Two of them are offering stations unscripted shows off their parent corporations' co-owned cable networks. NBC Universal has cleared Bravo's Real Housewives franchise on stations covering more than 60% of the country, and Twentieth Television has taken National Geographic's The Dog Whisperer out for sale. Nat Geo is a joint venture between Twentieth parent News Corp. and National Geographic.

“What's great with Dog Whisperer and Real Housewives is that they are proven,” says Greg Meidel, president of Twentieth Television. “Women know these TV shows. You would have to go out and spend millions of dollars in marketing, promotions and co-op to get close to the level of awareness that we already have for these shows.”

Debmar-Mercury is offering E!'s long-running True Hollywood Story as a one-hour strip with 500 episodes in the can.

Dog Whisperer, Real Housewives and THS are being sold on an all-barter basis.
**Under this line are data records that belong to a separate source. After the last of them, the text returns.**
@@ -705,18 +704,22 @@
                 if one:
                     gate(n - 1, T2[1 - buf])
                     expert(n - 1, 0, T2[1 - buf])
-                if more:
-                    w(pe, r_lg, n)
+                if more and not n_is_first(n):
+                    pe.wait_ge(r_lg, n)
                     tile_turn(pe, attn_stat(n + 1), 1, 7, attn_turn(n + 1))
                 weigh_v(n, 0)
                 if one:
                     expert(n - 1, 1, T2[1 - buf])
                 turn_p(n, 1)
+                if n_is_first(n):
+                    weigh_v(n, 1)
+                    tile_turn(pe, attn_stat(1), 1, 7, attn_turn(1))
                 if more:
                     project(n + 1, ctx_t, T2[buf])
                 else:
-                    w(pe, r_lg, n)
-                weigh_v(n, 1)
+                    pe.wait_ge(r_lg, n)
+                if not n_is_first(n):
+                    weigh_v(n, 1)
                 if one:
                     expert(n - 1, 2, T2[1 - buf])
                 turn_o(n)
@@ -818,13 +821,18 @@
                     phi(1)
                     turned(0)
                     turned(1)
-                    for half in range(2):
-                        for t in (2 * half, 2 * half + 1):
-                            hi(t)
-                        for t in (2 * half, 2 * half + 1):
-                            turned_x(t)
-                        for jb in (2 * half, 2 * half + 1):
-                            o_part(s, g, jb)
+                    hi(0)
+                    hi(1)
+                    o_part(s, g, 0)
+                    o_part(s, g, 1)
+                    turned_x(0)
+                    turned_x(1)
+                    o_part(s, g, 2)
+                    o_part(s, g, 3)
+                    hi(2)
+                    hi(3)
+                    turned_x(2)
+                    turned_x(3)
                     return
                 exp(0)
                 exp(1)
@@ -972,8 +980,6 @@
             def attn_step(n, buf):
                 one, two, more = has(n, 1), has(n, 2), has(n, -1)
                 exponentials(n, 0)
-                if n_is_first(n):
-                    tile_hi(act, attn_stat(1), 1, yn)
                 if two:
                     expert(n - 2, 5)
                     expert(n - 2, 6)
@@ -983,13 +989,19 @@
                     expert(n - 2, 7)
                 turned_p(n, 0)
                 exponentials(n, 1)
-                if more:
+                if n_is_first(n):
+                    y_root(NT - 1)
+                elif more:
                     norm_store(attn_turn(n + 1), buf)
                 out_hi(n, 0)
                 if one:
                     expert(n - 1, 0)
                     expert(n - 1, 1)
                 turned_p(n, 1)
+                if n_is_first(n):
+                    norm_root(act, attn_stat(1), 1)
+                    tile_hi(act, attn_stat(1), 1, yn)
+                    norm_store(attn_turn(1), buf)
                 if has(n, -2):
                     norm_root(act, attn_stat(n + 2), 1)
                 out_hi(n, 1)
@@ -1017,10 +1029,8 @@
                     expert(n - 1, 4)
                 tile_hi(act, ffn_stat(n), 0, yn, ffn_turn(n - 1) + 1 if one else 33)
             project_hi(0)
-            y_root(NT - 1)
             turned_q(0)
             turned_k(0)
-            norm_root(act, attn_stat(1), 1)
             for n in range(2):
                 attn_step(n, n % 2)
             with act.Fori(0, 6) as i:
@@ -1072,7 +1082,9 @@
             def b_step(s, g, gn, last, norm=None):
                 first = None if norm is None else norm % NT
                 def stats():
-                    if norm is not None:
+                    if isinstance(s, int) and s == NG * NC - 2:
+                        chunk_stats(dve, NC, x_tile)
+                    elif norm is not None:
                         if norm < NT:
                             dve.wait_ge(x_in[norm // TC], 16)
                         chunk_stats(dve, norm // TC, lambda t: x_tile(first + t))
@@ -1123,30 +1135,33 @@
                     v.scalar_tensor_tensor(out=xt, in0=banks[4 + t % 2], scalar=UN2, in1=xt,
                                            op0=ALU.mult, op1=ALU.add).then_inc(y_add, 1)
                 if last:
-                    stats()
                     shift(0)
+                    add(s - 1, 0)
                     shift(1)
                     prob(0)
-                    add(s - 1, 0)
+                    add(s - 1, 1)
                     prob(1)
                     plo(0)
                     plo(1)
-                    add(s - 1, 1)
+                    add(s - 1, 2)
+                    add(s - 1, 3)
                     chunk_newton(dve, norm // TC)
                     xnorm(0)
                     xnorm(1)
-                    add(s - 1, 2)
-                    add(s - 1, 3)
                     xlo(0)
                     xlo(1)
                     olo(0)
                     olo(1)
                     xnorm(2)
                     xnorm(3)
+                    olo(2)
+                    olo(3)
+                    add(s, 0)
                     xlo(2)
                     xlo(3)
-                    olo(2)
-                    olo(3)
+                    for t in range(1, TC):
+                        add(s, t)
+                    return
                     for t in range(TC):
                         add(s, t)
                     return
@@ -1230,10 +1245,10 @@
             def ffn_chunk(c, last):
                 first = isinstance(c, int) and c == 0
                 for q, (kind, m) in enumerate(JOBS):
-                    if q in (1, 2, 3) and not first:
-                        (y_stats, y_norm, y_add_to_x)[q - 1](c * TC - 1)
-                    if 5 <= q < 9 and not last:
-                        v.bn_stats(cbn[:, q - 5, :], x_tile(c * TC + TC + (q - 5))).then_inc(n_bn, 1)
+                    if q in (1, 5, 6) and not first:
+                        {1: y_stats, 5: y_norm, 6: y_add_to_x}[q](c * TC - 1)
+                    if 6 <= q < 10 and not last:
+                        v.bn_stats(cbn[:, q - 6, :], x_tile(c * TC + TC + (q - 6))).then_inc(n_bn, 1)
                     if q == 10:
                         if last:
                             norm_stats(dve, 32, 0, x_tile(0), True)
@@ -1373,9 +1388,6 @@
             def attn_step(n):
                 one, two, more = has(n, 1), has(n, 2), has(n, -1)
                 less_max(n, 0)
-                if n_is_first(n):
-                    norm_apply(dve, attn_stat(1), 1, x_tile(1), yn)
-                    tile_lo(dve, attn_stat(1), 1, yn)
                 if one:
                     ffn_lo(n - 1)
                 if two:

Twentieth and NBCU will keep 7½ minutes of advertising in Whisperer and Housewives, respectively, and give 7½ minutes to the stations. Debmar's deal for THS calls for stations to keep 9 minutes of ad time, while Debmar sells 5 minutes.

Debmar believes THS will work because the show is well known and each episode offers a closed story arc. However, off-cable gems are not being positioned as a cure-all. “These shows should be considered utility players,” says Mort Marcus, co-president of Debmar-Mercury. “They shouldn't be considered long-term answers to station problems.”
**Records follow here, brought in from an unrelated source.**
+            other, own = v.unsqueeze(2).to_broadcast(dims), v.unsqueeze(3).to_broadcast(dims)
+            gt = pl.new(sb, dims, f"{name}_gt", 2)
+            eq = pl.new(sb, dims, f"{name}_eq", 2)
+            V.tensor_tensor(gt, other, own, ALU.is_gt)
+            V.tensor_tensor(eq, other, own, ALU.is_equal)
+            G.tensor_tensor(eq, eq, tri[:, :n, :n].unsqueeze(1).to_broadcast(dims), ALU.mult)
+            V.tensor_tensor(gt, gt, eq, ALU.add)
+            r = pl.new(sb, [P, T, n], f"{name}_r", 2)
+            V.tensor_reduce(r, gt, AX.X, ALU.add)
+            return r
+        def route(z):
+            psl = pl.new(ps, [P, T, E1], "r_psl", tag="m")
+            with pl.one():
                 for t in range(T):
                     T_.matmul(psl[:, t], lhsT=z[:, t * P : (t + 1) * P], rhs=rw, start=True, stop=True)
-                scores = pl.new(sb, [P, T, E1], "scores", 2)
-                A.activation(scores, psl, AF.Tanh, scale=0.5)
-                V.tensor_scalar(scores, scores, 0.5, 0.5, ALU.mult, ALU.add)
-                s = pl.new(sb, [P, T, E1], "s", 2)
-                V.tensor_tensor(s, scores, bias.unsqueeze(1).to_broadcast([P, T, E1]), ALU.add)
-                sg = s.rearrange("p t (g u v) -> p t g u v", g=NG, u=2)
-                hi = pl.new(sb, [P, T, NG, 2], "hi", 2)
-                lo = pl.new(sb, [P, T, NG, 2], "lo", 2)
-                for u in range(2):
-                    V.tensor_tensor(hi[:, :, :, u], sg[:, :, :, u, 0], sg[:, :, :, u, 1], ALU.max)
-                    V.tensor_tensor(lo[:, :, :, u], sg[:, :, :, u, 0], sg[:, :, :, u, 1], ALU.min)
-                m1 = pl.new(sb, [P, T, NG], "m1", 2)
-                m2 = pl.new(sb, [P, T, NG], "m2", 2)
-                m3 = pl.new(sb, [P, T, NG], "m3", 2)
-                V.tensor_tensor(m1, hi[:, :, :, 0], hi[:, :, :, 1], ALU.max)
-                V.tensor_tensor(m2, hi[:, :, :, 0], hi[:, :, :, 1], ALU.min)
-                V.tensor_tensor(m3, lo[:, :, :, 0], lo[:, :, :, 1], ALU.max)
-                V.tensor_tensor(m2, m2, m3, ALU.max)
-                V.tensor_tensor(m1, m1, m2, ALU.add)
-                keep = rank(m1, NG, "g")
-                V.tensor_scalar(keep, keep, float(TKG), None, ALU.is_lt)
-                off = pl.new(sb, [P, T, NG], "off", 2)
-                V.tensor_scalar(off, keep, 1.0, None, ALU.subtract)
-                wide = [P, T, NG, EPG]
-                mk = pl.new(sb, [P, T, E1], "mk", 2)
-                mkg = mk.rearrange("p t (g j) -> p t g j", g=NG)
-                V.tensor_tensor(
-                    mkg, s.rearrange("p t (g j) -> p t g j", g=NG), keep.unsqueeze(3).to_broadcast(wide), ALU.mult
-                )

Cable properties get very different reactions in a broadcast market than they do on cable, says Dave Morgan, president of Litton Entertainment, who successfully sold stations The Weather Channel's Storm Stories. They have to be matched to stations with care. “Each cable show is specifically manufactured for that cable network,” he says. “Whether or not cable shows will work on broadcast depends on whether the show has the right tone for that station and on how exposed that show has been on the cable network.”

Steven Schiffman, Nat Geo's general manager, is pitching Whisperer's growth on the network as evidence of its widening appeal. “When we debuted the show in 2003, we had 71,000 viewers,” he says. “That increased to 352,000 viewers in the 2005-2006 season, and today we're up to 462,000 viewers. That represents a 31% increase in just three years. From a cumulative perspective, nearly 11 million viewers tune in to Dog Whisperer each week.”
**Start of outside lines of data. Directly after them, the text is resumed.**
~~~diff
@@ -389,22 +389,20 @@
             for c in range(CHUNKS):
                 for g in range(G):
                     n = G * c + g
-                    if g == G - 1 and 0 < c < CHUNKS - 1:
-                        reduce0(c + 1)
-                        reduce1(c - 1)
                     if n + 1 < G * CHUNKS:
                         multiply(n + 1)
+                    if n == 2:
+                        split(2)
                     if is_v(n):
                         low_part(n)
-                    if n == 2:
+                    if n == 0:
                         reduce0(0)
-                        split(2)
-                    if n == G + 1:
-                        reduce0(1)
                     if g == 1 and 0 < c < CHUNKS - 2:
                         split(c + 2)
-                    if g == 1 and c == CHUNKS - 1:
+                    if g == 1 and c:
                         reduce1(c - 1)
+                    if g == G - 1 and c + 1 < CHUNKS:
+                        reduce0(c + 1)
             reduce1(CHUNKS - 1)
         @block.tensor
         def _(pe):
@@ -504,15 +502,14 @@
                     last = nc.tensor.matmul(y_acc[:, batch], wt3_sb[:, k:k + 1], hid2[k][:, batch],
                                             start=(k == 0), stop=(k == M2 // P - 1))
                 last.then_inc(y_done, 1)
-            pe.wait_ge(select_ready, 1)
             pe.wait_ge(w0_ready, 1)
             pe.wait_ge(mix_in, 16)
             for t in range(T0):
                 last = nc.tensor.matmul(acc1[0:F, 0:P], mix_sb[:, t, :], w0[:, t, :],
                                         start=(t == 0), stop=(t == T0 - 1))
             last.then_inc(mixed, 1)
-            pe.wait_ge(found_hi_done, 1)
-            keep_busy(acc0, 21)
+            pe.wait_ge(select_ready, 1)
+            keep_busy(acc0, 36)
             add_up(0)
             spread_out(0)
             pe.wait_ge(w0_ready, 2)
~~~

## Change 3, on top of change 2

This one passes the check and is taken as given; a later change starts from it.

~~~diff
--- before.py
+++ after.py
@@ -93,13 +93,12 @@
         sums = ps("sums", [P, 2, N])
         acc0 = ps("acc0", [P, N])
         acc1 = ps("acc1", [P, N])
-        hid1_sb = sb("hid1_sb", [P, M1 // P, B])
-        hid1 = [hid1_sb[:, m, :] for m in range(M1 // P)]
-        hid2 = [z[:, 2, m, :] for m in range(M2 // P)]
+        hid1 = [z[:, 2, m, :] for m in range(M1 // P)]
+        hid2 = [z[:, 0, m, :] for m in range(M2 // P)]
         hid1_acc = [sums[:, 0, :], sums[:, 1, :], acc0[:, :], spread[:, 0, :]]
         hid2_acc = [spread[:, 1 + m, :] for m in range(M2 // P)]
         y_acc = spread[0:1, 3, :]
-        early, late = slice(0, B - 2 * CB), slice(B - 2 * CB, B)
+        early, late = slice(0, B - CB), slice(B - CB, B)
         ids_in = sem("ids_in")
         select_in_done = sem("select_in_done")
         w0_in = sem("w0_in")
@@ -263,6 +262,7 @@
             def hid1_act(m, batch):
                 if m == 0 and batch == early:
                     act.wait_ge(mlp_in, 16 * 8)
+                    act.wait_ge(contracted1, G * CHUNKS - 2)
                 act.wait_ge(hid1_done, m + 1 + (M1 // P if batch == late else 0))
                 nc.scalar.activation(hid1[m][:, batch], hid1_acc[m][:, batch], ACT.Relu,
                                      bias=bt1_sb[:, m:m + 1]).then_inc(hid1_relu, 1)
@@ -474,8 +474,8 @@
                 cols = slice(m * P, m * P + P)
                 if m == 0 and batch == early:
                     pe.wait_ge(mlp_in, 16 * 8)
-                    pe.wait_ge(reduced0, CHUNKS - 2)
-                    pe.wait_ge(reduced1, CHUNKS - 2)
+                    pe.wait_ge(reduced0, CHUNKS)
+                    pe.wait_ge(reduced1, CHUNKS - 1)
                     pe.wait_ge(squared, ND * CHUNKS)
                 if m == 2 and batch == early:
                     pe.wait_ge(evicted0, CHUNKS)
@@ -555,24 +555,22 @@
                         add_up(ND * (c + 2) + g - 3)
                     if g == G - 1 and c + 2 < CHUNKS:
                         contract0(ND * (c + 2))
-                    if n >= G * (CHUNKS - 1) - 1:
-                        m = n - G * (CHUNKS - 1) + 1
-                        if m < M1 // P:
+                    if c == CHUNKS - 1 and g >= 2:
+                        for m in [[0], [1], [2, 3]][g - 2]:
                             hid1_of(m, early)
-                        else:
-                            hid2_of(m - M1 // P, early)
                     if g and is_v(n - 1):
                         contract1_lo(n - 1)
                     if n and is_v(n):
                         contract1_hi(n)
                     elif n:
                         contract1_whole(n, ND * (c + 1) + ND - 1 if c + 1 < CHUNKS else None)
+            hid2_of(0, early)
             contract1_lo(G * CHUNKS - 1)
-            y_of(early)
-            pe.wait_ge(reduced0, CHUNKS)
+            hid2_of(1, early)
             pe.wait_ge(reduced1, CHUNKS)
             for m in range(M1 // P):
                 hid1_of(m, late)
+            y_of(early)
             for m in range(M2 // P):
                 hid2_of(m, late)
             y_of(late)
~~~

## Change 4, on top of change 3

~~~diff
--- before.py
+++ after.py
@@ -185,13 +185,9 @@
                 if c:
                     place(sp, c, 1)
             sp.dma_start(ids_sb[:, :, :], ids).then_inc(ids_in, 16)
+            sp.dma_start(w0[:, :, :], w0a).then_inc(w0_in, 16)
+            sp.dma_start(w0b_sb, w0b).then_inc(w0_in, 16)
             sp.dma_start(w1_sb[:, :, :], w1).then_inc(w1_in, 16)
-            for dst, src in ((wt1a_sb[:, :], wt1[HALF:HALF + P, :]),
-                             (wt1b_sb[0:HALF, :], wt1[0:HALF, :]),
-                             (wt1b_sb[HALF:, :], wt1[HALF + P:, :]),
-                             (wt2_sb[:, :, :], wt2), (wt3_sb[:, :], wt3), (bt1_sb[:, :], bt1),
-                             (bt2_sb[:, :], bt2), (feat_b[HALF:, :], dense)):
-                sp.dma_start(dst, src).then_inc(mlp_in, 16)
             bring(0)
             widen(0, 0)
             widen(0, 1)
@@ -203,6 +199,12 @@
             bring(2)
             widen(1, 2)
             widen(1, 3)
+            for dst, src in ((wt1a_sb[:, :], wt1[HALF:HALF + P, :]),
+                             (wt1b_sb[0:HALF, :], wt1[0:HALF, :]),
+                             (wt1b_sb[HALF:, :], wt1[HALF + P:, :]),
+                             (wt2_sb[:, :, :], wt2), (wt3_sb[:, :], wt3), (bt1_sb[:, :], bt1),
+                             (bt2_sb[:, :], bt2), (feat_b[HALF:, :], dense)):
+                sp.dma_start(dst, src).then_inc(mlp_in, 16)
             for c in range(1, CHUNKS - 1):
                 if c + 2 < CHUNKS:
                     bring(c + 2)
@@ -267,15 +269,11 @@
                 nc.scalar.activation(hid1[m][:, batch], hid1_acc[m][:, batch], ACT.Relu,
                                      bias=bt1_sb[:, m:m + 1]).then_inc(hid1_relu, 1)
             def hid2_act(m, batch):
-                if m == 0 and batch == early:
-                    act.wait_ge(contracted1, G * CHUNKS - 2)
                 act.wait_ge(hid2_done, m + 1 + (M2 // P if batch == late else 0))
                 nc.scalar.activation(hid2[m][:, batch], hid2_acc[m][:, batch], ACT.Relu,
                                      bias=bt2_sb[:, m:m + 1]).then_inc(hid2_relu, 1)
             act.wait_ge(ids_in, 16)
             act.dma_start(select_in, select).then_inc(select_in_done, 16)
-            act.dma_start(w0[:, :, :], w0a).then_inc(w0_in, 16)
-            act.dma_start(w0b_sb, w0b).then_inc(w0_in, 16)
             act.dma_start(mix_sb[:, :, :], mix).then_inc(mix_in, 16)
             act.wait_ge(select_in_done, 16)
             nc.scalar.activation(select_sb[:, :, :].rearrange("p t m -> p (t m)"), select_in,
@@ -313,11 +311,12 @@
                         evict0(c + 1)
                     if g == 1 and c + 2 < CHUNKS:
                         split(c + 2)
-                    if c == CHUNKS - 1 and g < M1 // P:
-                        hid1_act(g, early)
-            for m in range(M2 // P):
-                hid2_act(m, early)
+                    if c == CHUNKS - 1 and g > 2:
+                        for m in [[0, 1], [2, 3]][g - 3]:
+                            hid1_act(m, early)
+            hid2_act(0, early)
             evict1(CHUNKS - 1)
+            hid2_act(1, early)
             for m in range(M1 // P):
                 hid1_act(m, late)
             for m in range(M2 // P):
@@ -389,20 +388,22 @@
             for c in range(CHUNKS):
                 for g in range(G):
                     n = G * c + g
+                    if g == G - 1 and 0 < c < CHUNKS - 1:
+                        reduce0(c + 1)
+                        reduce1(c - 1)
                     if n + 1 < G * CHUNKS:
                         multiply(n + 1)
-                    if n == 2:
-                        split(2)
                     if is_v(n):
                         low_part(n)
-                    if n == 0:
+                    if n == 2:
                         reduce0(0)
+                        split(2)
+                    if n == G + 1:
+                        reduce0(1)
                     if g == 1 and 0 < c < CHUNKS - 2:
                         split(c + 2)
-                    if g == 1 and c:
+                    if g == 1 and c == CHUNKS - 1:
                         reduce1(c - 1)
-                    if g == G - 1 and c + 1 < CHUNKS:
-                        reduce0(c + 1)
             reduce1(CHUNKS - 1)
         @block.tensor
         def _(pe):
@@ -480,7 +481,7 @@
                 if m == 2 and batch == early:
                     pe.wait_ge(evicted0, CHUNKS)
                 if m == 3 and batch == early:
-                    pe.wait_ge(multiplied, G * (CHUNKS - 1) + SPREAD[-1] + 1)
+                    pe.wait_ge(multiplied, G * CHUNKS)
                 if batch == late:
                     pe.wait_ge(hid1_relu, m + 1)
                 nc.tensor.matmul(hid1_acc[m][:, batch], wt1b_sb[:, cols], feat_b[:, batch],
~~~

Real Housewives has been a ratings hit for Bravo, particularly among key female demographics, according to Sean O'Boyle, NBC Universal Domestic TV's executive VP and general manager. “The ratings were what convinced us to take the show out,” he says. NBCU also is selling it as a one-year deal so stations can make a short-term commitment.

Still, whether the heat of any of these shows will transfer from cable to TV stations remains a question mark. As a real-life soap opera, Real Housewives may pair well with NBC's daytime fare and attract new viewers. However, fans of the show have likely already watched it on Bravo and know what happened. Serialized drama of any sort—from General Hospital to Desperate Housewives to The Sopranos—rarely repeats well.

It's a calculated risk on the part of NBCU, O'Boyle says: “We think this franchise has the ability to attract new broadcast viewers on top of loyal viewers. And we think it's compatible with daytime soaps, talk shows and court shows.”

Syndicators agree that even if this crop of off-cable fare provides stations a temporary fix, it shouldn't be the model that prevails. Rather, it should serve as a bridge to better times ahead. Stations need timely, original first-run shows like Sony's Dr. Oz and CBS' The Doctors to grow time periods and remain relevant and unique in their local markets long-term.

“Stations need the studios to make legitimate attempts at producing quality first-run programming,” Marcus says. “Stations need studios to try.”